When the internet became popular, the main motivation of many was to download products that cost money for free. The recording and movie industries trembled at the rise of Napster or Torrent files. As the internet consolidated, companies emerged that offered some services for free, such as social networks or search engines. They could afford not to charge because they had hundreds of millions of users, from whom they extracted extremely valuable data to feed the so-called targeted advertising. Financing was pouring in from venture capital funds eager to get in on the party.
That model seems to be coming to an end. Twitter threw the first stone to bring it down. Its new owner, the magnate Elon Musk, landed on the platform with an idea between his eyebrows: the little blue bird, which had cost him 44,000 million dollars, had to start making money. Twitter Blue, the social network’s payment service, had an erratic start, but it’s still going strong. The CEO of Meta, Mark Zuckerberg, has welcomed the extent of his competitor and has decided to do the same with his two major social networks, Facebook and Instagram. “We started rolling out Meta Verified, a subscription service that allows you to verify your account with an official ID, get a blue badge, extra protection against phishing, and direct access to customer service,” the end said. week in the corporate blog. The price: starting at $11.99 (11.3 euros) per month. The one on Twitter costs eight dollars (7.5 euros).
No more free products on the internet? Not necessarily, but each time they will be fewer and of worse quality. “What is happening now is normal, it had to come sooner or later,” says Rodrigo Miranda, general director of the Higher Institute for Internet Development (ISDI). “Massive business models based on technology with very small margins per user are based on having, first, volume, and second, on monetizing it,” he explains. That is the base of the models freemium (contraction of freefree, and premium, of superior quality), in which 95% of users access for free and 5% paying, to later try to expand the second group as much as possible. Or the 100% free platforms, as many social networks have been until now, which suddenly start charging for their services.
If that jump has not occurred before, it has been because capital was flowing. “In recent years, there was so much money in the market that many have lived on large rounds of financing. In the end you lived on what they gave you to do crazy things. Digital businesses were growing so much that there was no need to think of other formulas”, says José Carlos Cortizo, head of marketing at the digital strategy consultancy Product Hackers.
The other key that explains why social networks like Twitter or Instagram have decided to charge for their services is that people are willing to pay. “Users have already gotten used to these platforms solving their day-to-day problems, so the barrier to spending money on these services is relatively low,” adds Miranda.

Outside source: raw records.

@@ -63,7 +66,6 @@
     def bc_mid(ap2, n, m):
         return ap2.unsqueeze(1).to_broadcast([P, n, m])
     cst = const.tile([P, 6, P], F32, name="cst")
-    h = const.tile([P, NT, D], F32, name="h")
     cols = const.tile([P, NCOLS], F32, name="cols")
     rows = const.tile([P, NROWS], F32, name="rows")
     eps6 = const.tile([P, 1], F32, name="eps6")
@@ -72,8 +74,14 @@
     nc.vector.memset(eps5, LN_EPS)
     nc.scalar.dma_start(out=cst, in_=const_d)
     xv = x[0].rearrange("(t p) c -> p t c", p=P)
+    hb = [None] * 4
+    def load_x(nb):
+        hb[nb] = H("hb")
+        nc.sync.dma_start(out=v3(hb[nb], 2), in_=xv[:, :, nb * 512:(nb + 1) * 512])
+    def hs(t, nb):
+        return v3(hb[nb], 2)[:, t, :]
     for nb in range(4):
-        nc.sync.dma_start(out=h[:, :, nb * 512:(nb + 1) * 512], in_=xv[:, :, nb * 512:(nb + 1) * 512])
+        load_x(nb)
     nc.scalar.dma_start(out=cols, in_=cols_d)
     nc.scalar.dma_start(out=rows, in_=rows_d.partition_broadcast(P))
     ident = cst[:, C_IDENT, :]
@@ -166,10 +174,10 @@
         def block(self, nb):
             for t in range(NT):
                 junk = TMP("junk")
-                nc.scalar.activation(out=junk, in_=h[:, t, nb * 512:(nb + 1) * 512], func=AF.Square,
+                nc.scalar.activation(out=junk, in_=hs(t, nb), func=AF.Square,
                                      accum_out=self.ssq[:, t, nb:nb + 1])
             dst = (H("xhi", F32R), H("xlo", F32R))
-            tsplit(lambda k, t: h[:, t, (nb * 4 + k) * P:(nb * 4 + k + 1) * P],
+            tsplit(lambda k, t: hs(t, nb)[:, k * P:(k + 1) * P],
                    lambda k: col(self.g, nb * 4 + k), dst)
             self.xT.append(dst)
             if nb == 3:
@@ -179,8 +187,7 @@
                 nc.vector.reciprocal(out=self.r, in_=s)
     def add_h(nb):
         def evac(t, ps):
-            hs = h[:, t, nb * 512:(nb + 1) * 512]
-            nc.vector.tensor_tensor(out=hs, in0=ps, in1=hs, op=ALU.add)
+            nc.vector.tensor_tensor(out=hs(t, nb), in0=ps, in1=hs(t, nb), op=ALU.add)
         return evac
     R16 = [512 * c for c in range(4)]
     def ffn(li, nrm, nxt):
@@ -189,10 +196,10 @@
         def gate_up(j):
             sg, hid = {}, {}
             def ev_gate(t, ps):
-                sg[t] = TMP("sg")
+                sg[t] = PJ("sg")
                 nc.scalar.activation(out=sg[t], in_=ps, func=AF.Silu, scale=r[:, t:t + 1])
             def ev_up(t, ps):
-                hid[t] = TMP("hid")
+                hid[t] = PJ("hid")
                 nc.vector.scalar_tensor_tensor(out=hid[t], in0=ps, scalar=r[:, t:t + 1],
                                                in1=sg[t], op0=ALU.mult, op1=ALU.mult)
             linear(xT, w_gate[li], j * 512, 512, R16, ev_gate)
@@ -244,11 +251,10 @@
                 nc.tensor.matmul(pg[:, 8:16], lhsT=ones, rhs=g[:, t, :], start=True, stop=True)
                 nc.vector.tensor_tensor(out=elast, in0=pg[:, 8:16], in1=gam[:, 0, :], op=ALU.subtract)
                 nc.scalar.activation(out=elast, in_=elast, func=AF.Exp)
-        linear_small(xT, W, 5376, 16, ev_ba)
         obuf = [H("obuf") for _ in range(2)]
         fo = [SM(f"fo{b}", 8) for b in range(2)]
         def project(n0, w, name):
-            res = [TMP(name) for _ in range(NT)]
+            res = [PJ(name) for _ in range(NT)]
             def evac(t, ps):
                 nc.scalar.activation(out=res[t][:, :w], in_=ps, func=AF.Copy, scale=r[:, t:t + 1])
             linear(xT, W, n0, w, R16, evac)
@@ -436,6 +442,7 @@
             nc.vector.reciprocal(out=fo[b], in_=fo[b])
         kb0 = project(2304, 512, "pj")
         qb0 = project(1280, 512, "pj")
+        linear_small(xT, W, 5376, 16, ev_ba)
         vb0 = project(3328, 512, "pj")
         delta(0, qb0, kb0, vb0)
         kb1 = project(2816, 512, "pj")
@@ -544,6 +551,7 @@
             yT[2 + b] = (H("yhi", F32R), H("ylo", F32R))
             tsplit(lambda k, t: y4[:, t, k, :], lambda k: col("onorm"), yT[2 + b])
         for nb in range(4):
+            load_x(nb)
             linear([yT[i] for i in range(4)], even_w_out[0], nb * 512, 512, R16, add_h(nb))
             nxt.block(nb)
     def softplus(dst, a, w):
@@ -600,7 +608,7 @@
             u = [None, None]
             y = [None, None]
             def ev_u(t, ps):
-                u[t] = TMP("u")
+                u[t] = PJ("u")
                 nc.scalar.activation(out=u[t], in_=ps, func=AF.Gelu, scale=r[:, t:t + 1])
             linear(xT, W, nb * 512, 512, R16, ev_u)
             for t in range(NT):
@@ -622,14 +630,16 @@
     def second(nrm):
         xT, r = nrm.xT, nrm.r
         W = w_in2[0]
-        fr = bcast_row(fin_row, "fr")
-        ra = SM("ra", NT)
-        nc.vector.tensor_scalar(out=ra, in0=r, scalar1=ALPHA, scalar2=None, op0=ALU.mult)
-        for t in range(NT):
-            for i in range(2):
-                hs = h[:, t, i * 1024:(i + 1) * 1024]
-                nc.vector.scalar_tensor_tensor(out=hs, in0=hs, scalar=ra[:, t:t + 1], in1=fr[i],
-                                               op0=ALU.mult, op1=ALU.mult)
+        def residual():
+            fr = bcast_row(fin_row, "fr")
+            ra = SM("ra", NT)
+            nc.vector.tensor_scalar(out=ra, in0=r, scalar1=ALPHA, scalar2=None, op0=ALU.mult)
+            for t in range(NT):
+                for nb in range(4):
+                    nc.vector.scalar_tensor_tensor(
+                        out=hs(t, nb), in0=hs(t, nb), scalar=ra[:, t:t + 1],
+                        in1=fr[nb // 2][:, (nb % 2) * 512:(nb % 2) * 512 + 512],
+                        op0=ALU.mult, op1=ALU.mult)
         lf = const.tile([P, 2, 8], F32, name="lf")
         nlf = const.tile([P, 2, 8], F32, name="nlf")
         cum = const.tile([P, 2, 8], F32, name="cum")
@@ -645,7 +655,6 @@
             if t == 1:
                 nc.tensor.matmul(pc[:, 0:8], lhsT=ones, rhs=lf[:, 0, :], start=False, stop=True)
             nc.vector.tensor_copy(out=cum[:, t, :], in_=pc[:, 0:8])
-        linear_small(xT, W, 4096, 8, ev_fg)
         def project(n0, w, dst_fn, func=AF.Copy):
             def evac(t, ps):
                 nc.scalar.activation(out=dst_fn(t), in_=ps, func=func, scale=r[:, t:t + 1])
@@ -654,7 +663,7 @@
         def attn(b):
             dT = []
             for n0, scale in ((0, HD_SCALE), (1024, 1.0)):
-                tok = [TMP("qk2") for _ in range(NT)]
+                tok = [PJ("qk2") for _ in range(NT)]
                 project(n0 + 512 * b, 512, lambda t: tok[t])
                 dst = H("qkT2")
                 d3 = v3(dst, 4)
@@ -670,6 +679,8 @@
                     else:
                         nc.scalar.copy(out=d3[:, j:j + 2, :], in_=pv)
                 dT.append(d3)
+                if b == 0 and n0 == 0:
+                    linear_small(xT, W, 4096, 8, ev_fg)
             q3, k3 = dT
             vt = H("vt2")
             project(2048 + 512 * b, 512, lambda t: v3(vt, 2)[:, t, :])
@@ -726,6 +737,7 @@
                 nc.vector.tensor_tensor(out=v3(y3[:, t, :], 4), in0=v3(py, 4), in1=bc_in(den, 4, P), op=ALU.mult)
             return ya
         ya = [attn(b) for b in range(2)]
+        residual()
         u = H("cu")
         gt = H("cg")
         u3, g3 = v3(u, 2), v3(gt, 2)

“The Internet has matured enough to make it viable, and increasingly common, to monetize projects of all kinds,” says Cortizo. Social networks are not the only ones that have jumped on the bandwagon. ChatGPT, the OpenAI conversational tool that has put all the spotlights on generative artificial intelligence thanks to its free beta version, has also announced the launch of a subscription to access improvements. Will we end up seeing paid search engines? It cannot be ruled out, especially if the race to integrate intelligent chatbots prospers, as Microsoft and Google are doing.
Adjustments in technology
The big tech companies have started 2023 the same way they ended 2022: laying off. Staff adjustments number in the tens of thousands after the five giants (Alphabet, Amazon, Apple, Meta and Microsoft) doubled their workforce in the last three years. Increased consumption of digital products, fueled largely by the pandemic, caused excess optimism in Silicon Valley. Its benefits have contracted, and the response has been to touch employment.
Curiously, it was also Elon Musk who opened the ban on layoffs, striking down more than half of the Twitter workers shortly after taking over the controls of the company. A businessman who was enriched and exalted for manufacturing electric cars or space rockets was the one who initiated the employment adjustments among the technology companies and later launched a subscription model on a social network with hardly any income. For now, Meta has seconded him, perhaps seeing there a way to compensate for the unsuccessful investment in the metaverse for now and the fall in his advertising business.
Paying to use a social network is not new. LinkedIn has been offering that option for some time, and it’s doing well. “OnlyFans, too. If you want qualified and segmented content, and get rid of trolls or people you don’t want to see, subscription models are the way”, says Miranda. Demanding money for a service that has been offered for free for years is, at least, daring. As is also offering less security to those who do not pay, as is the case with Twitter. “You have to try to encourage subscriptions because what you get in return is better, not because what you already had gets worse,” says the director of ISDI.
If other social networks decide to follow those that are charging their users, if other services up to now are no longer free, an unprecedented scenario will open up. The entire internet will compete for the out-of-pocket fee, for being part of the monthly expenses of users who already pay to read the newspaper, listen to music or watch series. Will they also do it to show photos of their vacations?